> **About this exercise**:
Check every line of the data and copy the ones where "merge" appears.

[Stored items from a collection]
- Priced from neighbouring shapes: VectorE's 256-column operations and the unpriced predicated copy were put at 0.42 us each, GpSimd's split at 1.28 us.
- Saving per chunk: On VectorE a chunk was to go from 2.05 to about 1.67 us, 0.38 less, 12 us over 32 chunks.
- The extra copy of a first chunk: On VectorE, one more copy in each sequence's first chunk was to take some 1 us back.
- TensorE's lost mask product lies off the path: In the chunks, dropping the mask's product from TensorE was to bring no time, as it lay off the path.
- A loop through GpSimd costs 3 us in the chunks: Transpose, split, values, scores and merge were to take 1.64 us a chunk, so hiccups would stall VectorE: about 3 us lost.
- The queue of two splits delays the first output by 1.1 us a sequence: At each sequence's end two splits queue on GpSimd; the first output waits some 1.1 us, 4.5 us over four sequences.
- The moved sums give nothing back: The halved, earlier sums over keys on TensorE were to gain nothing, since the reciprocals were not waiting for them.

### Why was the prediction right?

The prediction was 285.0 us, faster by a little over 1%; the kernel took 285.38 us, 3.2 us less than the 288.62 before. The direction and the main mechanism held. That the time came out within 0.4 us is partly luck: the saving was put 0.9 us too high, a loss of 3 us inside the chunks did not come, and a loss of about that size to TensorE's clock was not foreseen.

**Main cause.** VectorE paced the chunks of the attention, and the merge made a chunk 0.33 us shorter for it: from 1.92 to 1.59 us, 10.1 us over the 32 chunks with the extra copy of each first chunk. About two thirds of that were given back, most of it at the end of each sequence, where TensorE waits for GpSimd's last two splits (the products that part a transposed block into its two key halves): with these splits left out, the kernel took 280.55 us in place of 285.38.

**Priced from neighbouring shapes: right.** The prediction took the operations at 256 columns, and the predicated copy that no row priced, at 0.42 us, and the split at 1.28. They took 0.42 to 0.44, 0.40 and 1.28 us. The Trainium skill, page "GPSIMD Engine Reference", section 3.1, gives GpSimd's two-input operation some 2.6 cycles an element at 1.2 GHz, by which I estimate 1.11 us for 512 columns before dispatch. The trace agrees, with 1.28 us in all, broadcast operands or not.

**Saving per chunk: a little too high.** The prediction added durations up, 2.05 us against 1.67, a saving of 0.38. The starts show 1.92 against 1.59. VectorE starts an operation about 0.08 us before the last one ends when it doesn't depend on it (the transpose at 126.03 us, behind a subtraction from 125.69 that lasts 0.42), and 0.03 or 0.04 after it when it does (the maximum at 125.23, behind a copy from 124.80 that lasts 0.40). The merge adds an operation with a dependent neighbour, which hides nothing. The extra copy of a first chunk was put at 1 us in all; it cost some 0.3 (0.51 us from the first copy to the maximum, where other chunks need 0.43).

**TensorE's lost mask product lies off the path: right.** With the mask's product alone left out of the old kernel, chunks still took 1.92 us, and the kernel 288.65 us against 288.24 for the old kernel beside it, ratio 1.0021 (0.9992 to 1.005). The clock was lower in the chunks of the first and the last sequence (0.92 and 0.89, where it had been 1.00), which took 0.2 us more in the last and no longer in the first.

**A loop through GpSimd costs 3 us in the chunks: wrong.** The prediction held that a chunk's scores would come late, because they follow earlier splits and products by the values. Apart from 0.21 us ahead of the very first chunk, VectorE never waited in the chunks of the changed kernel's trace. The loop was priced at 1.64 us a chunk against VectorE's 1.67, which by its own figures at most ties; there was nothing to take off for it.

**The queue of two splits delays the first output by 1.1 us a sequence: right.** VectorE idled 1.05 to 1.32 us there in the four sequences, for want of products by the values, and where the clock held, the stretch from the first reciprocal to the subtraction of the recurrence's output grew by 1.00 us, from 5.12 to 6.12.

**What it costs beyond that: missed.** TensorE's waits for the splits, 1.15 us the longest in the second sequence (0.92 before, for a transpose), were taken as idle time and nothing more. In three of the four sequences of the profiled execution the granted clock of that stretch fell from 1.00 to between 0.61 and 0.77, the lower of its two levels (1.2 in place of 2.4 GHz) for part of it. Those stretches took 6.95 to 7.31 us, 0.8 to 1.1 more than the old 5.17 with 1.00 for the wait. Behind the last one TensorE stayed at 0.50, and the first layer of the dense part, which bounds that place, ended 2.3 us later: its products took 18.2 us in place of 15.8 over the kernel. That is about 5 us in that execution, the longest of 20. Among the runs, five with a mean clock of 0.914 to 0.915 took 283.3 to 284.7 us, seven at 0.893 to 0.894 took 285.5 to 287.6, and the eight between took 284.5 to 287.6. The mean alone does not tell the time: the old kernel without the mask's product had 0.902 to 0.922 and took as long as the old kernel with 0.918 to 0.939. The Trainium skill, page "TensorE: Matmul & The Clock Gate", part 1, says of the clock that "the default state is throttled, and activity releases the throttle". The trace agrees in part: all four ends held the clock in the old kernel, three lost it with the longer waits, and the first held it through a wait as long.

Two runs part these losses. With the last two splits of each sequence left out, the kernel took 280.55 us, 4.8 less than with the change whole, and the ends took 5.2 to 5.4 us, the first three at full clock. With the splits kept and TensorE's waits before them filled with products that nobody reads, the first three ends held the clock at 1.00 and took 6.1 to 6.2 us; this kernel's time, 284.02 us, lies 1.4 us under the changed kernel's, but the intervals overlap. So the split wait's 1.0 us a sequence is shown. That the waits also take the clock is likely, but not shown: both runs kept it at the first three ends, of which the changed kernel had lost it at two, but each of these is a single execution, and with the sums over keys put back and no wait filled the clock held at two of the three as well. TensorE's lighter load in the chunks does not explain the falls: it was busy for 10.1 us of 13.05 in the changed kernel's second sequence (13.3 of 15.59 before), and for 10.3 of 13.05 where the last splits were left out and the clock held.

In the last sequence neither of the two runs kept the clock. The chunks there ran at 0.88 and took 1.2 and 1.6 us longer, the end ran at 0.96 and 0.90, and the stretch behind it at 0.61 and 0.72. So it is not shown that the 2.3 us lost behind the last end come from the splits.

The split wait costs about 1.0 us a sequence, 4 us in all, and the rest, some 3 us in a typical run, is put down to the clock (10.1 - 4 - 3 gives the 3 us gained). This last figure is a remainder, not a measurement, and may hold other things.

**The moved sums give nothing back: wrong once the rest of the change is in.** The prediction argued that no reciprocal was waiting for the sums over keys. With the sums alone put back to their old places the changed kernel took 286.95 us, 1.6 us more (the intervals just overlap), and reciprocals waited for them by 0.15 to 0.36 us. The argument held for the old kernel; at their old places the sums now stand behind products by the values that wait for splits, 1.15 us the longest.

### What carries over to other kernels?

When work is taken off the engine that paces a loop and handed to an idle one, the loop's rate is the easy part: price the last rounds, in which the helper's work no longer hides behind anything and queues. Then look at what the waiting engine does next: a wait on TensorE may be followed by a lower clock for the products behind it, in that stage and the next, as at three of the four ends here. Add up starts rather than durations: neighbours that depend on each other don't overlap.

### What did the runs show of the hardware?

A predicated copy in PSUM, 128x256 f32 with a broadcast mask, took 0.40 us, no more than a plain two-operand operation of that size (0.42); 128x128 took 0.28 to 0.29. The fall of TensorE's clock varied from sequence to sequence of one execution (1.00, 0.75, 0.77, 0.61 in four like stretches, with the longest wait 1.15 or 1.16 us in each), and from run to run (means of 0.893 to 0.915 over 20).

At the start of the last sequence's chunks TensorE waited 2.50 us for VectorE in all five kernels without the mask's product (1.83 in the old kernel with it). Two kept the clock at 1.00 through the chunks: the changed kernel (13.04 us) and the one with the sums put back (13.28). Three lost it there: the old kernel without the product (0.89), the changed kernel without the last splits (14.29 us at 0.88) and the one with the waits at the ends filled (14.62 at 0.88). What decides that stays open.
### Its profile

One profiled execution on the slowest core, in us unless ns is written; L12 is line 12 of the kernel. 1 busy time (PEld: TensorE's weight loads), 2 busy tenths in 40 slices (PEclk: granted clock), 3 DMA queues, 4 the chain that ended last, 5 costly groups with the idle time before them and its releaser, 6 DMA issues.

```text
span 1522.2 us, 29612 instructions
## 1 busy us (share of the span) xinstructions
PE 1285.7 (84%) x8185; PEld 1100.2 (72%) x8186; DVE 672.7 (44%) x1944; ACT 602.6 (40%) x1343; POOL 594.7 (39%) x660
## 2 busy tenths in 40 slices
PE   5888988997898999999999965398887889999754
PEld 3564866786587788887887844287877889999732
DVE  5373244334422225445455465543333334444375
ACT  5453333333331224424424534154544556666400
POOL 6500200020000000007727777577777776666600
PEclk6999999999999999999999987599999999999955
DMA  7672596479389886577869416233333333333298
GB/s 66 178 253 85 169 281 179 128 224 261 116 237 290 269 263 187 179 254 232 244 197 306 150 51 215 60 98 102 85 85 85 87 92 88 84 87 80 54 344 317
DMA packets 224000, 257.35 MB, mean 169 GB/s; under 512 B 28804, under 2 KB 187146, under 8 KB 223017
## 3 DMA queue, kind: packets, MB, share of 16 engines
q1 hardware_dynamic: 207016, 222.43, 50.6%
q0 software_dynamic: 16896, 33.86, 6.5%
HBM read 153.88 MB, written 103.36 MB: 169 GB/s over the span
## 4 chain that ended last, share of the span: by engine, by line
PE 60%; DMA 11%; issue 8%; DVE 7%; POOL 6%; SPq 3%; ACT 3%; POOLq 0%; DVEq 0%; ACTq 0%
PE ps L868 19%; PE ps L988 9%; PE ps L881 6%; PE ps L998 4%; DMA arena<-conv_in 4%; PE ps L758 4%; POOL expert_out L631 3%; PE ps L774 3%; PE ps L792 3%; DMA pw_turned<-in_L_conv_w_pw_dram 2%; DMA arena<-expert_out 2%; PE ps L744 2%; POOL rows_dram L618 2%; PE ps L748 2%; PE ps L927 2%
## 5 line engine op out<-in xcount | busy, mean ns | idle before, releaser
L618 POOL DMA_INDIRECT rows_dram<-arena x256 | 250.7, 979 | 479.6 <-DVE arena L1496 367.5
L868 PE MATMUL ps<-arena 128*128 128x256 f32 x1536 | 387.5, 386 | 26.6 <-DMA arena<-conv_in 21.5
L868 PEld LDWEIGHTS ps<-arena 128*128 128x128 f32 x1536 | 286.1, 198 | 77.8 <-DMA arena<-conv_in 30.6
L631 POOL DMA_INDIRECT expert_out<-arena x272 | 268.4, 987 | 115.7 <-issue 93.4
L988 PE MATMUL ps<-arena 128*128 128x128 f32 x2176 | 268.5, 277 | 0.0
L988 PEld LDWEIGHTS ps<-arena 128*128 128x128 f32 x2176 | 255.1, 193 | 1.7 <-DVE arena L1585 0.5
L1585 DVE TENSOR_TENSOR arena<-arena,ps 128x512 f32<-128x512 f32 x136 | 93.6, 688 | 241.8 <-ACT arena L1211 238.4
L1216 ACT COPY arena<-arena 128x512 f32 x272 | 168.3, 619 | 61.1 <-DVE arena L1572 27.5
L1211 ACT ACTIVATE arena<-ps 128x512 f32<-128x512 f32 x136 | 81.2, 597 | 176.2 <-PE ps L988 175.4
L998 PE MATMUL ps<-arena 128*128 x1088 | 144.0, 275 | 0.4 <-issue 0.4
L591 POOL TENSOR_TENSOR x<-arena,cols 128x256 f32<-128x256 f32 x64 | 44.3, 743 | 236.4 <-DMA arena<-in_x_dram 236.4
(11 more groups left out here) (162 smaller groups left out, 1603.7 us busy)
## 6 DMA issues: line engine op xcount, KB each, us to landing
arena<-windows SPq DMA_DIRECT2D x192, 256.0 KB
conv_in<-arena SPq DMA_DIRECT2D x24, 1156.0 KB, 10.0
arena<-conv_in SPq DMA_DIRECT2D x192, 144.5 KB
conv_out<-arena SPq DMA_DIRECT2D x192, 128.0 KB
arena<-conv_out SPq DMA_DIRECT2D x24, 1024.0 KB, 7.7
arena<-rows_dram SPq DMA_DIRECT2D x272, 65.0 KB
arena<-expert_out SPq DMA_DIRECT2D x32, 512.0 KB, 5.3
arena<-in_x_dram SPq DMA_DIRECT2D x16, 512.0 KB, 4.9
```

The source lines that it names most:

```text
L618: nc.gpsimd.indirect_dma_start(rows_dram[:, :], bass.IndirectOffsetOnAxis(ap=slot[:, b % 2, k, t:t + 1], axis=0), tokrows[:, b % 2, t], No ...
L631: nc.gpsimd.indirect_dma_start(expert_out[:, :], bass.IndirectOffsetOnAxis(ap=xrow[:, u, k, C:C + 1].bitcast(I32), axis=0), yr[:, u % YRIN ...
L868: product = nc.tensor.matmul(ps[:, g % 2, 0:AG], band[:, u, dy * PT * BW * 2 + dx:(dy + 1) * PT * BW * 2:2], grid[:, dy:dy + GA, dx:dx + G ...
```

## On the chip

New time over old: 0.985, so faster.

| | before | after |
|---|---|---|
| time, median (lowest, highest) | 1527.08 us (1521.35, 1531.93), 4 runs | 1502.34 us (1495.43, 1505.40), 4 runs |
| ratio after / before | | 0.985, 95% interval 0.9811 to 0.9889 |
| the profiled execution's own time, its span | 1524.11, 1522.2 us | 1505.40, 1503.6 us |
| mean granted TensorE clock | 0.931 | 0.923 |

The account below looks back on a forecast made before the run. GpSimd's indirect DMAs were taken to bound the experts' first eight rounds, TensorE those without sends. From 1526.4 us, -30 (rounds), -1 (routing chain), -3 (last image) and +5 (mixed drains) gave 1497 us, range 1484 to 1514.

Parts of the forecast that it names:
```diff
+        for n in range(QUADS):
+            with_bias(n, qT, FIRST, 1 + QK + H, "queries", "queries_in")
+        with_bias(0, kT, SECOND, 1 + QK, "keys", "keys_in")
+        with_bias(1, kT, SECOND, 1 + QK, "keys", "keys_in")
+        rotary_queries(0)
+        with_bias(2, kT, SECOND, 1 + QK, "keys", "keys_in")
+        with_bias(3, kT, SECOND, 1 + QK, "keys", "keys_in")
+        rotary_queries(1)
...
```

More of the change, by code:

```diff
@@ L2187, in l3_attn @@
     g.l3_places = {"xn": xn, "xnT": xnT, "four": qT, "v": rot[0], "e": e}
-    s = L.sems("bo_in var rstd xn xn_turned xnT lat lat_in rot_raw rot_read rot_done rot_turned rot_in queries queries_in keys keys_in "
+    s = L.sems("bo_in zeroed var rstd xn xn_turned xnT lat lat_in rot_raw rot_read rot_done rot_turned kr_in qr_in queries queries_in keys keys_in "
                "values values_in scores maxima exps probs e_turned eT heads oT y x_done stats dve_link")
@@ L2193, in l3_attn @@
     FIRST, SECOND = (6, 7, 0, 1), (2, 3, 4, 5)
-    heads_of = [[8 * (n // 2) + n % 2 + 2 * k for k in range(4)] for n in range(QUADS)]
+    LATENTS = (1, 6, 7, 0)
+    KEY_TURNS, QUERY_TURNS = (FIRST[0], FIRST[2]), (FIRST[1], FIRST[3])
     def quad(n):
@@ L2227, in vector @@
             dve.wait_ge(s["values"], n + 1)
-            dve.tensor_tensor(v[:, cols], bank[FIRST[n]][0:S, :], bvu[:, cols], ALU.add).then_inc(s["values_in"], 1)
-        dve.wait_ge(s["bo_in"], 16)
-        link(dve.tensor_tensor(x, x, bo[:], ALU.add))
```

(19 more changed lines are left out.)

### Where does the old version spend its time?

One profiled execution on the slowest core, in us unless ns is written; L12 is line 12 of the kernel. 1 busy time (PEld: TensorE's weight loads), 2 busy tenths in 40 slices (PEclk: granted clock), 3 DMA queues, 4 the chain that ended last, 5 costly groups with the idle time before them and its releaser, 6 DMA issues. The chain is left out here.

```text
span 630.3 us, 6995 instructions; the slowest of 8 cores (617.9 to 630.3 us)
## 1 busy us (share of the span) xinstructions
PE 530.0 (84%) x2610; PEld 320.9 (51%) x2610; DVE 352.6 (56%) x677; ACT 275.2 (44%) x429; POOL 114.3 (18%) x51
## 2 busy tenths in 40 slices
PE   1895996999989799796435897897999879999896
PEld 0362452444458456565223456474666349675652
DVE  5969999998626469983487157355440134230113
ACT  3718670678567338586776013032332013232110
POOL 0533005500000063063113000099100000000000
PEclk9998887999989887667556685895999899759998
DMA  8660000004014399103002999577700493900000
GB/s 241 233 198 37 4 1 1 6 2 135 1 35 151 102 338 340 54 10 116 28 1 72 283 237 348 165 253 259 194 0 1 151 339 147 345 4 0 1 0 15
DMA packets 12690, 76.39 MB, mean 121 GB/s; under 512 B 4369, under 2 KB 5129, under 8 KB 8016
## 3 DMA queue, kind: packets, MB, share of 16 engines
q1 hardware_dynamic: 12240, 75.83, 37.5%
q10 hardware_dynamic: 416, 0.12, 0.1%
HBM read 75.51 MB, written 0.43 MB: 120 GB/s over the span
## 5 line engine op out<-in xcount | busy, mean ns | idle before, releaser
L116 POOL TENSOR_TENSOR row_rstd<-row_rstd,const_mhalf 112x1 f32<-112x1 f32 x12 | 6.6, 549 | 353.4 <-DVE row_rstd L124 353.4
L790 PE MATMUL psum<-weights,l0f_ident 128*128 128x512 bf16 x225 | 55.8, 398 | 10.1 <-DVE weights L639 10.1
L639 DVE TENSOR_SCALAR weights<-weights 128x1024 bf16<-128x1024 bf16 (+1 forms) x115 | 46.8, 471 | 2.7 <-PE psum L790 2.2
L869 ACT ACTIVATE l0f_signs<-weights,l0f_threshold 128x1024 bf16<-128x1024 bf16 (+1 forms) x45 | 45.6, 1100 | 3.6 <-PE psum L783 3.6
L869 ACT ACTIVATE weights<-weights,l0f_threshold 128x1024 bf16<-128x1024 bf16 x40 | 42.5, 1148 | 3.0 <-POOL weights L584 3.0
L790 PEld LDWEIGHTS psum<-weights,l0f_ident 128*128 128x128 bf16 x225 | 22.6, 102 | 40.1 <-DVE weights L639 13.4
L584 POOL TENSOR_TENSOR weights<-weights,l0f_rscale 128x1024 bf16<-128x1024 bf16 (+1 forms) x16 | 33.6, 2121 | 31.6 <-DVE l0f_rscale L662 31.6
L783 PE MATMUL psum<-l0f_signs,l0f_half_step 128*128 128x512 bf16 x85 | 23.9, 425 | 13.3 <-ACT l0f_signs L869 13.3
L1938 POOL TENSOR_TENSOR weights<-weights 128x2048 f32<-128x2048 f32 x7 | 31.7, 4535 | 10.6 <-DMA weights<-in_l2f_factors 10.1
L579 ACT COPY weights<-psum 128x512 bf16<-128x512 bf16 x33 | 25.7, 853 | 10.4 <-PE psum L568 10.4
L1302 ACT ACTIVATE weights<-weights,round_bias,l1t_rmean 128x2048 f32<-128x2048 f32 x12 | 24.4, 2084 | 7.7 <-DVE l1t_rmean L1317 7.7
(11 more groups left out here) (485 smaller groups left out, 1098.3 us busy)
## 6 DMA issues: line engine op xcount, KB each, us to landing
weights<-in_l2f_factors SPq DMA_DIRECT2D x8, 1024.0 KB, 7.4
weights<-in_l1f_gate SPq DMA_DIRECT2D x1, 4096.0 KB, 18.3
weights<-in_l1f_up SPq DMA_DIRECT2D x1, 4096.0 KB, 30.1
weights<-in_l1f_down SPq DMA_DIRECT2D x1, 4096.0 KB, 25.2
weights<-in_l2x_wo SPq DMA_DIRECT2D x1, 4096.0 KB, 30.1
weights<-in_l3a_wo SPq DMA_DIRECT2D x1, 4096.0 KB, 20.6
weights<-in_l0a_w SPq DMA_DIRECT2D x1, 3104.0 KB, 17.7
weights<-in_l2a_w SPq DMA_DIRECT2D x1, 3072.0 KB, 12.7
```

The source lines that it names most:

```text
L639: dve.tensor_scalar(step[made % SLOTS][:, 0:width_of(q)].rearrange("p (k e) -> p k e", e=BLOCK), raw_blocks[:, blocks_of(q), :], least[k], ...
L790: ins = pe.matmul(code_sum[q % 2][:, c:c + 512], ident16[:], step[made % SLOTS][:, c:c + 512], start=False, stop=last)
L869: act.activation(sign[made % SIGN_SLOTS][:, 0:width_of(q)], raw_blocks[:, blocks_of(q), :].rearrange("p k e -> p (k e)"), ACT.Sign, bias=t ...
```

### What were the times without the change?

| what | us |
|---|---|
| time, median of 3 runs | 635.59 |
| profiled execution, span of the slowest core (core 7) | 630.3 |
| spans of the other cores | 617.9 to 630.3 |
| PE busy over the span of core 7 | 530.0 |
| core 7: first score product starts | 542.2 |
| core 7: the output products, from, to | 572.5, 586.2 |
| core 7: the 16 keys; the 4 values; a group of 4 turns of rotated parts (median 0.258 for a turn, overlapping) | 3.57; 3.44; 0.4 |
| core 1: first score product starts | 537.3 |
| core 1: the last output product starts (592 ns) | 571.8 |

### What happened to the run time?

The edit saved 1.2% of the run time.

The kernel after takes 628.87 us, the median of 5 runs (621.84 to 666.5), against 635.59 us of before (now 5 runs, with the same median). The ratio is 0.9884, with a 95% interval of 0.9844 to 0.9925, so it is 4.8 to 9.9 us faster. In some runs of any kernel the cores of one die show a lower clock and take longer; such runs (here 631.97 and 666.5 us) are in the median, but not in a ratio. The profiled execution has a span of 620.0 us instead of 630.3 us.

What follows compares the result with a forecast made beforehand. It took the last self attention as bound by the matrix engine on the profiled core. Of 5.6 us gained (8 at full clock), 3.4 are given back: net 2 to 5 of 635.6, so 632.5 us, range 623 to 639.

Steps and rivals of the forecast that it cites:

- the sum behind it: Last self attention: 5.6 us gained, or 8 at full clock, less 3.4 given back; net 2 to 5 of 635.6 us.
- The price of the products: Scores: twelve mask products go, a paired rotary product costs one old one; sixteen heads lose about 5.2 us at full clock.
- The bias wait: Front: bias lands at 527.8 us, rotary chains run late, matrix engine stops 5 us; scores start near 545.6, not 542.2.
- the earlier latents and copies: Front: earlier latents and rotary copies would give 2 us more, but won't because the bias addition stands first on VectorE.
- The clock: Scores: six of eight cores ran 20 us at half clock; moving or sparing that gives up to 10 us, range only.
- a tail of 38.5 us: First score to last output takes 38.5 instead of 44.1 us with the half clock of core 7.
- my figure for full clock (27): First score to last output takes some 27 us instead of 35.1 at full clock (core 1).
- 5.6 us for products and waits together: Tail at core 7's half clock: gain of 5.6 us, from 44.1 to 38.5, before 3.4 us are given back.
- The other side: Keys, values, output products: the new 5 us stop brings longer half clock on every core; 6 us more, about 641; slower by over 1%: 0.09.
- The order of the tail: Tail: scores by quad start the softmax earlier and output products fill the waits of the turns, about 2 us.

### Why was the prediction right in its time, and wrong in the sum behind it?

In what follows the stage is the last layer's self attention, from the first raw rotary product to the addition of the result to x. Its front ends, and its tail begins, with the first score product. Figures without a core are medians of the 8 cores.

> **Problem solution**:
- A loop through GpSimd costs 3 us in the chunks: Transpose, split, values, scores and merge were to take 1.64 us a chunk, so hiccups would stall VectorE: about 3 us lost.
**Main cause.** VectorE paced the chunks of the attention, and the merge made a chunk 0.33 us shorter for it: from 1.92 to 1.59 us, 10.1 us over the 32 chunks with the extra copy of each first chunk. About two thirds of that were given back, most of it at the end of each sequence, where TensorE waits for GpSimd's last two splits (the products that part a transposed block into its two key halves): with these splits left out, the kernel took 280.55 us in place of 285.38.
**Saving per chunk: a little too high.** The prediction added durations up, 2.05 us against 1.67, a saving of 0.38. The starts show 1.92 against 1.59. VectorE starts an operation about 0.08 us before the last one ends when it doesn't depend on it (the transpose at 126.03 us, behind a subtraction from 125.69 that lasts 0.42), and 0.03 or 0.04 after it when it does (the maximum at 125.23, behind a copy from 124.80 that lasts 0.40). The merge adds an operation with a dependent neighbour, which hides nothing. The extra copy of a first chunk was put at 1 us in all; it cost some 0.3 (0.51 us from the first copy to the maximum, where other chunks need 0.43).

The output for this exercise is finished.